Ranger configuration#

The admin block is preconfigured with suitable values for the Ranger container.

Select admin properties#
Property name Default Description
serviceUser presto_service  
passwords   A number of passwords need to be set to any desired values. They are used for administrative and Ranger internal purposes and do not need to be changed or used elsewhere.

LDAP user synchronization#

You can use the usersync block to configure the details of the synchronization of users and groups between Ranger and your LDAP system. It runs on a separate pod when deployed.

Select usersync properties#
Property name Default Description
enabled true Enable or disable user synchronization feature
name ranger-usersync Name of the pod
env   a map of Ranger config variables related to the user synchronization
env / RANGER__SYNC_LDAP_URL ldap://ranger-ldap:389 URL to the LDAP server
env / RANGER__SYNC_LDAP_BIND_DN cn=admin,dc=ldap,dc=example,dc=org Bind DN for the LDAP connection
env / RANGER__SYNC_LDAP_BIND_PASSWORD cieX7moong3u password for the bind operation
env / RANGER__SYNC_LDAP_SEARCH_BASE dc=ldap,dc=example,dc=org search base in the LDAP directory
env / RANGER__SYNC_LDAP_USER_SEARCH_BASE ou=users,dc=ldap,dc=example,dc=org user information search base in the LDAP directory
env / RANGER__SYNC_LDAP_USER_OBJECT_CLASS person object class for users
env / RANGER__SYNC_GROUP_SEARCH_ENABLED true Enable or disable group search
env / RANGER__SYNC_GROUP_USER_MAP_SYNC_ENABLED true Enable or disable synchronization of group-user mapping
env / RANGER__SYNC_GROUP_SEARCH_BASE ou=groups,dc=ldap,dc=example,dc=org Group information search base in the LDAP directory
env / RANGER__SYNC_GROUP_OBJECT_CLASS groupOfNames Object class for groups

Ranger PostgreSQL database backend#

You can use a PostgreSQL database within the cluster, created by the chart, as backend for the policy storage of Ranger in the database block for testing.
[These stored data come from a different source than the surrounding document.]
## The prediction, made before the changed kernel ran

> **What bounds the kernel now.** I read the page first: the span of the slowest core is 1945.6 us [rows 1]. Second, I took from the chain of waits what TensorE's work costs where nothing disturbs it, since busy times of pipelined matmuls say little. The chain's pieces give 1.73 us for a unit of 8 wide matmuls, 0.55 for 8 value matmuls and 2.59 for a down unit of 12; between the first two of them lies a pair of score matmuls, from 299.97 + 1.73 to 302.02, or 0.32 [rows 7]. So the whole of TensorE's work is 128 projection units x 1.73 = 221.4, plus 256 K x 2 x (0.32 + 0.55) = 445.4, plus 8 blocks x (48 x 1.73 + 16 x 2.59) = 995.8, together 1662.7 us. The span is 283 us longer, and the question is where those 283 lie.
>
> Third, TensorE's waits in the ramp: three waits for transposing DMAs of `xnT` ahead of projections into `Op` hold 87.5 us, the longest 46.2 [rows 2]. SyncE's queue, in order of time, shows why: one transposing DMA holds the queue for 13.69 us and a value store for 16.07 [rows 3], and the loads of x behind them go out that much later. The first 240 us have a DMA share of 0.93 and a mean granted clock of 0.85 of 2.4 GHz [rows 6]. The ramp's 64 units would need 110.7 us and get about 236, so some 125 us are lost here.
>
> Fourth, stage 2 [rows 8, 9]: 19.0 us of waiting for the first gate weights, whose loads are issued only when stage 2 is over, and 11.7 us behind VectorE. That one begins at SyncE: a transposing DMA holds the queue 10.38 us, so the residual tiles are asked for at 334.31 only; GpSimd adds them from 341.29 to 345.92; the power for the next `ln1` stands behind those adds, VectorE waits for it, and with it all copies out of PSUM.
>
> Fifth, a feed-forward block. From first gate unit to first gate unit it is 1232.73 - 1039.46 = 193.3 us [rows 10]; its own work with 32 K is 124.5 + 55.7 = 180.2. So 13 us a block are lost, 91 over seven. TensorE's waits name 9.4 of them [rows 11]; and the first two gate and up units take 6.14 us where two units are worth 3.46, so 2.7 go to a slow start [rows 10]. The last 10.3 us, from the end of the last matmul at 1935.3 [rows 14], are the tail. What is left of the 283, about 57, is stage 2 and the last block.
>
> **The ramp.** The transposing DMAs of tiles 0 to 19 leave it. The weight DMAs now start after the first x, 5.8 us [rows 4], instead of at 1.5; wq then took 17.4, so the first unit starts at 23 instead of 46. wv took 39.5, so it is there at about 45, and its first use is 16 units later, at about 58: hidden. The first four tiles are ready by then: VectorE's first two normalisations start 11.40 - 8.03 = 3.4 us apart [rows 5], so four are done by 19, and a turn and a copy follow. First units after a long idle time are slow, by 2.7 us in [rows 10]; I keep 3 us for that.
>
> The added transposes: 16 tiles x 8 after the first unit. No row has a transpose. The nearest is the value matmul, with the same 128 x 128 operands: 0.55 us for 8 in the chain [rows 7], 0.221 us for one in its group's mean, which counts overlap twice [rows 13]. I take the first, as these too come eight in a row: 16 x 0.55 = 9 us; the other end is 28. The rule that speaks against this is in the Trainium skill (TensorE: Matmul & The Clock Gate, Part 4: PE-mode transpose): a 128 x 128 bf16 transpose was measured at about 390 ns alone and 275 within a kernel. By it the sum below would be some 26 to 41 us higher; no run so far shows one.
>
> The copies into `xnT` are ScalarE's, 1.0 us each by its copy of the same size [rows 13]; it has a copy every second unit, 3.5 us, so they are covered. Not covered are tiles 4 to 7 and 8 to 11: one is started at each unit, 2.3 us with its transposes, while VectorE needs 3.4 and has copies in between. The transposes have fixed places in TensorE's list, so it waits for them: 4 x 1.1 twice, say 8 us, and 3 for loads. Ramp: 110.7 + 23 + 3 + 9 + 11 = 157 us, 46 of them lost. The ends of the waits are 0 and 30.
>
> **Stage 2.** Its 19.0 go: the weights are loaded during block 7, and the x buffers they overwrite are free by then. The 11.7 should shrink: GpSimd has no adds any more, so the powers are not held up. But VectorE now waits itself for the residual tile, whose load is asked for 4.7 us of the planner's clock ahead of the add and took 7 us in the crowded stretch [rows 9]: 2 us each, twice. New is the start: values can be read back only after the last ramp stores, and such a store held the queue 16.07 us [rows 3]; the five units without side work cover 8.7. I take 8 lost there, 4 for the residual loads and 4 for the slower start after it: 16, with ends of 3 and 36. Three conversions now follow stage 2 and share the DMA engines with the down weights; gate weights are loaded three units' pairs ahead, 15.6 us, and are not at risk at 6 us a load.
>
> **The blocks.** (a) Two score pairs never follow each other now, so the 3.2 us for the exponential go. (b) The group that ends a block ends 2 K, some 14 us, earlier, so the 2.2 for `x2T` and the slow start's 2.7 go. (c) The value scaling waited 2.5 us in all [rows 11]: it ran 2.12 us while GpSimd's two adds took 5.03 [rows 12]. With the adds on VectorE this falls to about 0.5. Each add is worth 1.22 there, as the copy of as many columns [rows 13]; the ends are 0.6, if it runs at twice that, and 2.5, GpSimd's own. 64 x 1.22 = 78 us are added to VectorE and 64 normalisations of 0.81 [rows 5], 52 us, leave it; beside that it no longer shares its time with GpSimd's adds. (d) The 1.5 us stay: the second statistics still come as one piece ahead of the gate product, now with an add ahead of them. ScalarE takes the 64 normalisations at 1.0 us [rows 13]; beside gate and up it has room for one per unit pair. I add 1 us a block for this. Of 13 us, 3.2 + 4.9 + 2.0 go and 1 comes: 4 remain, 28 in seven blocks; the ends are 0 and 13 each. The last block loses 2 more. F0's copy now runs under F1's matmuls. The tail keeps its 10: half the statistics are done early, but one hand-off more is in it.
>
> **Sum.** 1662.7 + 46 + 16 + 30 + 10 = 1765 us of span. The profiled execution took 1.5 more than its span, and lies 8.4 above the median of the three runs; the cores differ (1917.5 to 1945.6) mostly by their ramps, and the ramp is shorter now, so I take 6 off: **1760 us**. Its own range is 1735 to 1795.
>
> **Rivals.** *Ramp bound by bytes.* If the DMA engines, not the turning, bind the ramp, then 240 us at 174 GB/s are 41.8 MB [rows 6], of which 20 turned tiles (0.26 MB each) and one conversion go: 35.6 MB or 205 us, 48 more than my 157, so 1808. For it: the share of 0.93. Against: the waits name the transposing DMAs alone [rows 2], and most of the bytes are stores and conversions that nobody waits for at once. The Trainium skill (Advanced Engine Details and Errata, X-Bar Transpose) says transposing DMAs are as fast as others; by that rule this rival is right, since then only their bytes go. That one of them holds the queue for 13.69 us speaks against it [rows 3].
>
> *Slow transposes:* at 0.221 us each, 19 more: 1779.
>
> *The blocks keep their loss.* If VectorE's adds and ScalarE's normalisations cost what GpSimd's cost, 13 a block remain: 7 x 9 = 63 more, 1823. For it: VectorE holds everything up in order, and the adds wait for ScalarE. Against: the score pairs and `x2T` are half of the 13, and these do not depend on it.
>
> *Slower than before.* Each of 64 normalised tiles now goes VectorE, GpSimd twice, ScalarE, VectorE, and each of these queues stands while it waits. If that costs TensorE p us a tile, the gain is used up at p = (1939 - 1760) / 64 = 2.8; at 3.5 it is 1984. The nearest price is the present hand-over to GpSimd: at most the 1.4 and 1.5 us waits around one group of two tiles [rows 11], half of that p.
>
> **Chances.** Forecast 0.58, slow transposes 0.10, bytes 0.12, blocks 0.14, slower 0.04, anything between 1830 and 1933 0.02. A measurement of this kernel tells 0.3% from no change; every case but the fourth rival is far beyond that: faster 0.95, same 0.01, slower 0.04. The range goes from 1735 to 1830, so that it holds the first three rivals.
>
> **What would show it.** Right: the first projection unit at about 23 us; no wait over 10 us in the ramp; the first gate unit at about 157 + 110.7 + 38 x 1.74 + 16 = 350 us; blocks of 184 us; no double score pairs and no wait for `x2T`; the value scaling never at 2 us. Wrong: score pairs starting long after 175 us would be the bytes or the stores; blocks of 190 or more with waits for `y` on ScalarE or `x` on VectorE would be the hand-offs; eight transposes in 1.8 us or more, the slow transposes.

Alternatively, you can use an external PostgreSQL database for production usage. You have to manage this server and database yourself.

Select database properties#
Property name Default Description
type internal Use a database deployed in the cluster internal, or outside external
internal / databaseName ranger Name of the internal database
internal / databaseUser ranger User to connect to the internal database
internal / databasePassword RangerPass123 Password to connect to internal database
internal / databaseRootUser rangeradmin User to administrate the internal database for creating and updating tables and similar operations
internal / databaseRootPassword RangerAdminPass123 Password for the administrator to connect to the the internal database
external / port:   Port to access the external database
external / host:   Host of the external database
external / databaseName:    
external / databaseUser:   User to connect to the internal database
external / databasePassword:    
external / databaseRootUser:   User to administrate the external database by creating and updating tables and similar operations
external / databaseRootPassword:   Password for the administrator to connect to the external database

Service definition#

The service network and type definition allows you to configure ports, ingress and other network properties for the Ranger pod in the expose block.

You can set the type to clusterIp (default), nodePort, loadBalancer, or ingress and configure details like ports in the relevant blocks.